H In de klas vertellen over het vissersberoep. Kleinzoon Jilles luistert aandachtig.
H In de klas vertellen over het vissersberoep. Kleinzoon Jilles luistert aandachtig. Buitjes

Week 45 begon voor ons niet zoals gewoonlijk op de zondagavond rond 23.00 uur, maar op maandagmorgen rond een uur of 8 als we richting de kotter rijden. Het is winderig en er staat een flinke zee en we blijven in de haven, net als de meeste buitenvissers.

Zoon Alfred duikt in de machinekamer van de ZK 92 om nog wat schoon te maken en in de primer te zetten. Na het bezoek aan de haven ga ik terug naar de schuur om de netten die bij de ZK 92 hoorden maar er niet bij waren en door ons zijn teruggekocht, na te zien en zo nodig te herstellen.

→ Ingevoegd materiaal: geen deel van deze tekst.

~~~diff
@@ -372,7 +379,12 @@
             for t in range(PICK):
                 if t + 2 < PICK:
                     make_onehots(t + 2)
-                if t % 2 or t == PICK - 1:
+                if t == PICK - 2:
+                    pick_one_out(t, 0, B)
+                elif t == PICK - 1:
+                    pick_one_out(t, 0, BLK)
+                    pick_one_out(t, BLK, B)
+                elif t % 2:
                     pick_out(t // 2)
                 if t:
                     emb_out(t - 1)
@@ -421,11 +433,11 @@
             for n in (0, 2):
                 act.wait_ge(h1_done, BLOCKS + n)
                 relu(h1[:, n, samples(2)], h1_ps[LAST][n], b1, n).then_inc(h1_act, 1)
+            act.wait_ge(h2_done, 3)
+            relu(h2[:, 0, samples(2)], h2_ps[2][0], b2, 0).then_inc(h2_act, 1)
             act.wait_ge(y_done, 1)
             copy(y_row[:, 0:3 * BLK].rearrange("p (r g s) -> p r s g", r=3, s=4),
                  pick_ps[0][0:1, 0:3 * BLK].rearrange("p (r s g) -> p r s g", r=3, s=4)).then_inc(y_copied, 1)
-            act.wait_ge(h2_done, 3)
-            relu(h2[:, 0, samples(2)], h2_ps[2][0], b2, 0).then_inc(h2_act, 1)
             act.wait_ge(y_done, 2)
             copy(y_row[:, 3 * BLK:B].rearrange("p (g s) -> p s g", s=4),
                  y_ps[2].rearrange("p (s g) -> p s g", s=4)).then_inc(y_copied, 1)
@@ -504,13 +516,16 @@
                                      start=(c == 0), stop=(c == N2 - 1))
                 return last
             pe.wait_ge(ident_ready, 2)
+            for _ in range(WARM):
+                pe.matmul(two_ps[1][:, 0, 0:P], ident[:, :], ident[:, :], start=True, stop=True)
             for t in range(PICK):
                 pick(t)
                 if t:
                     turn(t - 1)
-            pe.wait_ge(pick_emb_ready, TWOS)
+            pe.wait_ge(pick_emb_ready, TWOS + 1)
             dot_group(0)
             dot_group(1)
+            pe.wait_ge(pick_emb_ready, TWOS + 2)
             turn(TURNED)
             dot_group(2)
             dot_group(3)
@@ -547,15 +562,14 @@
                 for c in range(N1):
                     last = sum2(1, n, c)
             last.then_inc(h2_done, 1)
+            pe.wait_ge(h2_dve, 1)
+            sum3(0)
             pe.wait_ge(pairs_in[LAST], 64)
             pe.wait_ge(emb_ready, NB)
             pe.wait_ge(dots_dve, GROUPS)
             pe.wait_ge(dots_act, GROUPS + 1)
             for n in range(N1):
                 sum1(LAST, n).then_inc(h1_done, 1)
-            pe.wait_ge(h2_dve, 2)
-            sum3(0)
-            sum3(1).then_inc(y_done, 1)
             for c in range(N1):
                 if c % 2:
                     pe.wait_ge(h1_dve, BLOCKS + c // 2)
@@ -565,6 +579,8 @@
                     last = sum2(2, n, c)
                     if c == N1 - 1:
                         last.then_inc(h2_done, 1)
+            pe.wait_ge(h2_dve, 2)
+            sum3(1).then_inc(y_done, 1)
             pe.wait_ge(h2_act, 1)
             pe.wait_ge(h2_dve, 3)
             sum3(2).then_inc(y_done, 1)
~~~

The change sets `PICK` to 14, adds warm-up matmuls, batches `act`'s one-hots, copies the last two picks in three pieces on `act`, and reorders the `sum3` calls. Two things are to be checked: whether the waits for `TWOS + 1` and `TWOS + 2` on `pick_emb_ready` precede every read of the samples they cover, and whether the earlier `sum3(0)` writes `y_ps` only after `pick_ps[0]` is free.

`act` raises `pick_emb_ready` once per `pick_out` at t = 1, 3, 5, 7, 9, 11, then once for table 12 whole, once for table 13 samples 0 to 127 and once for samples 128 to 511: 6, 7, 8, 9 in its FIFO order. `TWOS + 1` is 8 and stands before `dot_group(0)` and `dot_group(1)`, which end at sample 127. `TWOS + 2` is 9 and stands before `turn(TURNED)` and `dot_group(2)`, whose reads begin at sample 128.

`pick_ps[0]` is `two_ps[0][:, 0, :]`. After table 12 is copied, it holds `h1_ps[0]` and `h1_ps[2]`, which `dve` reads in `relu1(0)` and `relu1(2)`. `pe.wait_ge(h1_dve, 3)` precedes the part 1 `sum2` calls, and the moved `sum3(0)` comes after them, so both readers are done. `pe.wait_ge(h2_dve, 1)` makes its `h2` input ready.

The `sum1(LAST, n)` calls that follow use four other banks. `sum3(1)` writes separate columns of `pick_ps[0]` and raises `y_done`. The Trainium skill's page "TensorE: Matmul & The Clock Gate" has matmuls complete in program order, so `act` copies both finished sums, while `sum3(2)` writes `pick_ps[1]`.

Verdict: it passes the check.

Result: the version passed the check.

We spreken af om dinsdagmorgen 9 november naar zee te gaan en we houden dit aan, ondanks dat het weer sneller dan verwacht opknapt en de eerste kotters in de vooravond van maandag vertrekken. Als we dinsdagochtend de haven verlaten horen we van enige collega’s dat we niet veel gemist hebben: schrale vangsten en nog steeds een ‘hobbeltje’.


Sorteringen

Ook bij ons vallen de vangsten niet echt mee. Het wordt langzamerhand allemaal toch wat minder met de vangsten. Daarentegen stijgt de garnalenkiloprijs van ‘veel te weinig’ tot een niveau wat op dit moment als absoluut minimum wordt gezien: rond 4 euro. De grootste sortering blijft onveranderd op 7,50 euro staan, de tweede soort stijgt tot 3,80 euro en de kleinste garnalen over de 6,8mm zeef leveren 3,60 euro op.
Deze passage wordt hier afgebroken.